With no addition or omission, return the entries below.

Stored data
★ ★ ★ ★ ★ ★ ★

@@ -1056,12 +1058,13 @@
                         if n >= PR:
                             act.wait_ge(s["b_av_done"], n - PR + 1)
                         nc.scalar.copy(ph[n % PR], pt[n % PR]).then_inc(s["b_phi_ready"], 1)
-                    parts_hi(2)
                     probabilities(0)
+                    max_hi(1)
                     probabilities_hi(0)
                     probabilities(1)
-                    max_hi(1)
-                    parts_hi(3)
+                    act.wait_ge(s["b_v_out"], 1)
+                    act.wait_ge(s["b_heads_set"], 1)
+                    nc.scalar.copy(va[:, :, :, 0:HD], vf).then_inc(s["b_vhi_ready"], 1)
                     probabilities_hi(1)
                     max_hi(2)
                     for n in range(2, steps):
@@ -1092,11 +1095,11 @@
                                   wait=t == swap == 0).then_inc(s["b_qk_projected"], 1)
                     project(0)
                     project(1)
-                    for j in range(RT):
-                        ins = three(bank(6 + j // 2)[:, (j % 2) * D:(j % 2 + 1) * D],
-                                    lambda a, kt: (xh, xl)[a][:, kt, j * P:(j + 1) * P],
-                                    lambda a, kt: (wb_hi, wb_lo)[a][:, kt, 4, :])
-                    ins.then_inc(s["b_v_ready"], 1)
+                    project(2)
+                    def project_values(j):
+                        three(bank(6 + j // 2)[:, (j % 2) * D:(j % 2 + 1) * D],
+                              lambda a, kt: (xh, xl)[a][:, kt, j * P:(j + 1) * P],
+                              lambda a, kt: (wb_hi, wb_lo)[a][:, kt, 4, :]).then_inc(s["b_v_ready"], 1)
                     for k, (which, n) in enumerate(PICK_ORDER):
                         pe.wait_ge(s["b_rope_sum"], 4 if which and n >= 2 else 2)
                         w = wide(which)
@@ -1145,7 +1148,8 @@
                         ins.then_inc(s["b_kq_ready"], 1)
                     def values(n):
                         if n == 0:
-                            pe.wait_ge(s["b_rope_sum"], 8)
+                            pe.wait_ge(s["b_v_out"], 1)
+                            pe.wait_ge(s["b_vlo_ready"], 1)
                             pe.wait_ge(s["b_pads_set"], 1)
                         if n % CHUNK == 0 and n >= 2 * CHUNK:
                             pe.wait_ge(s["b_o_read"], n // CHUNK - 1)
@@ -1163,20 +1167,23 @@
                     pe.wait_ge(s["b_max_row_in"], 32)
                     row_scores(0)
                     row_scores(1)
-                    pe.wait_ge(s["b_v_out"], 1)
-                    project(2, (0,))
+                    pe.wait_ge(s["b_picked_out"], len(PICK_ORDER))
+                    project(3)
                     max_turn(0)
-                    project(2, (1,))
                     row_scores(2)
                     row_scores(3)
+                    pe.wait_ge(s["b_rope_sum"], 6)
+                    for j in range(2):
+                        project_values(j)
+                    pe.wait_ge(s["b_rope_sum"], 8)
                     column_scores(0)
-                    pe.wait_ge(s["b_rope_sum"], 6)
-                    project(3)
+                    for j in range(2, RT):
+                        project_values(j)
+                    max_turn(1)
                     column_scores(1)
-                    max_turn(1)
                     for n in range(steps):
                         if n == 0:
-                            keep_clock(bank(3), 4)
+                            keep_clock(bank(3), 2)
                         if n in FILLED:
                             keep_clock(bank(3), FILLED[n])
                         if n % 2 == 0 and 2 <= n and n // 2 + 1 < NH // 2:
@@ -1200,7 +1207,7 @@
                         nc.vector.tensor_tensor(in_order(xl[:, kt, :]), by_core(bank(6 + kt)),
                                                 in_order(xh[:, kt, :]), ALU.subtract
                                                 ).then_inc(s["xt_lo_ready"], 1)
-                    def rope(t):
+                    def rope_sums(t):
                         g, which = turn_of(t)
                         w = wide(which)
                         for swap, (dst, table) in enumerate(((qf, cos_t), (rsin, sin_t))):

★ ★ ★ ★ ★ ★ ★

(Exercise output)
@@ -1056,12 +1058,13 @@
                         if n >= PR:
                             act.wait_ge(s["b_av_done"], n - PR + 1)
                         nc.scalar.copy(ph[n % PR], pt[n % PR]).then_inc(s["b_phi_ready"], 1)
-                    parts_hi(2)
                     probabilities(0)
+                    max_hi(1)
                     probabilities_hi(0)
                     probabilities(1)
-                    max_hi(1)
-                    parts_hi(3)
+                    act.wait_ge(s["b_v_out"], 1)
+                    act.wait_ge(s["b_heads_set"], 1)
+                    nc.scalar.copy(va[:, :, :, 0:HD], vf).then_inc(s["b_vhi_ready"], 1)
                     probabilities_hi(1)
                     max_hi(2)
                     for n in range(2, steps):
@@ -1092,11 +1095,11 @@
                                   wait=t == swap == 0).then_inc(s["b_qk_projected"], 1)
                     project(0)
                     project(1)
-                    for j in range(RT):
-                        ins = three(bank(6 + j // 2)[:, (j % 2) * D:(j % 2 + 1) * D],
-                                    lambda a, kt: (xh, xl)[a][:, kt, j * P:(j + 1) * P],
-                                    lambda a, kt: (wb_hi, wb_lo)[a][:, kt, 4, :])
-                    ins.then_inc(s["b_v_ready"], 1)
+                    project(2)
+                    def project_values(j):
+                        three(bank(6 + j // 2)[:, (j % 2) * D:(j % 2 + 1) * D],
+                              lambda a, kt: (xh, xl)[a][:, kt, j * P:(j + 1) * P],
+                              lambda a, kt: (wb_hi, wb_lo)[a][:, kt, 4, :]).then_inc(s["b_v_ready"], 1)
                     for k, (which, n) in enumerate(PICK_ORDER):
                         pe.wait_ge(s["b_rope_sum"], 4 if which and n >= 2 else 2)
                         w = wide(which)
@@ -1145,7 +1148,8 @@
                         ins.then_inc(s["b_kq_ready"], 1)
                     def values(n):
                         if n == 0:
-                            pe.wait_ge(s["b_rope_sum"], 8)
+                            pe.wait_ge(s["b_v_out"], 1)
+                            pe.wait_ge(s["b_vlo_ready"], 1)
                             pe.wait_ge(s["b_pads_set"], 1)
                         if n % CHUNK == 0 and n >= 2 * CHUNK:
                             pe.wait_ge(s["b_o_read"], n // CHUNK - 1)
@@ -1163,20 +1167,23 @@
                     pe.wait_ge(s["b_max_row_in"], 32)
                     row_scores(0)
                     row_scores(1)
-                    pe.wait_ge(s["b_v_out"], 1)
-                    project(2, (0,))
+                    pe.wait_ge(s["b_picked_out"], len(PICK_ORDER))
+                    project(3)
                     max_turn(0)
-                    project(2, (1,))
                     row_scores(2)
                     row_scores(3)
+                    pe.wait_ge(s["b_rope_sum"], 6)
+                    for j in range(2):
+                        project_values(j)
+                    pe.wait_ge(s["b_rope_sum"], 8)
                     column_scores(0)
-                    pe.wait_ge(s["b_rope_sum"], 6)
-                    project(3)
+                    for j in range(2, RT):
+                        project_values(j)
+                    max_turn(1)
                     column_scores(1)
-                    max_turn(1)
                     for n in range(steps):
                         if n == 0:
-                            keep_clock(bank(3), 4)
+                            keep_clock(bank(3), 2)
                         if n in FILLED:
                             keep_clock(bank(3), FILLED[n])
                         if n % 2 == 0 and 2 <= n and n // 2 + 1 < NH // 2:
@@ -1200,7 +1207,7 @@
                         nc.vector.tensor_tensor(in_order(xl[:, kt, :]), by_core(bank(6 + kt)),
                                                 in_order(xh[:, kt, :]), ALU.subtract
                                                 ).then_inc(s["xt_lo_ready"], 1)
-                    def rope(t):
+                    def rope_sums(t):
                         g, which = turn_of(t)
                         w = wide(which)
                         for swap, (dst, table) in enumerate(((qf, cos_t), (rsin, sin_t))):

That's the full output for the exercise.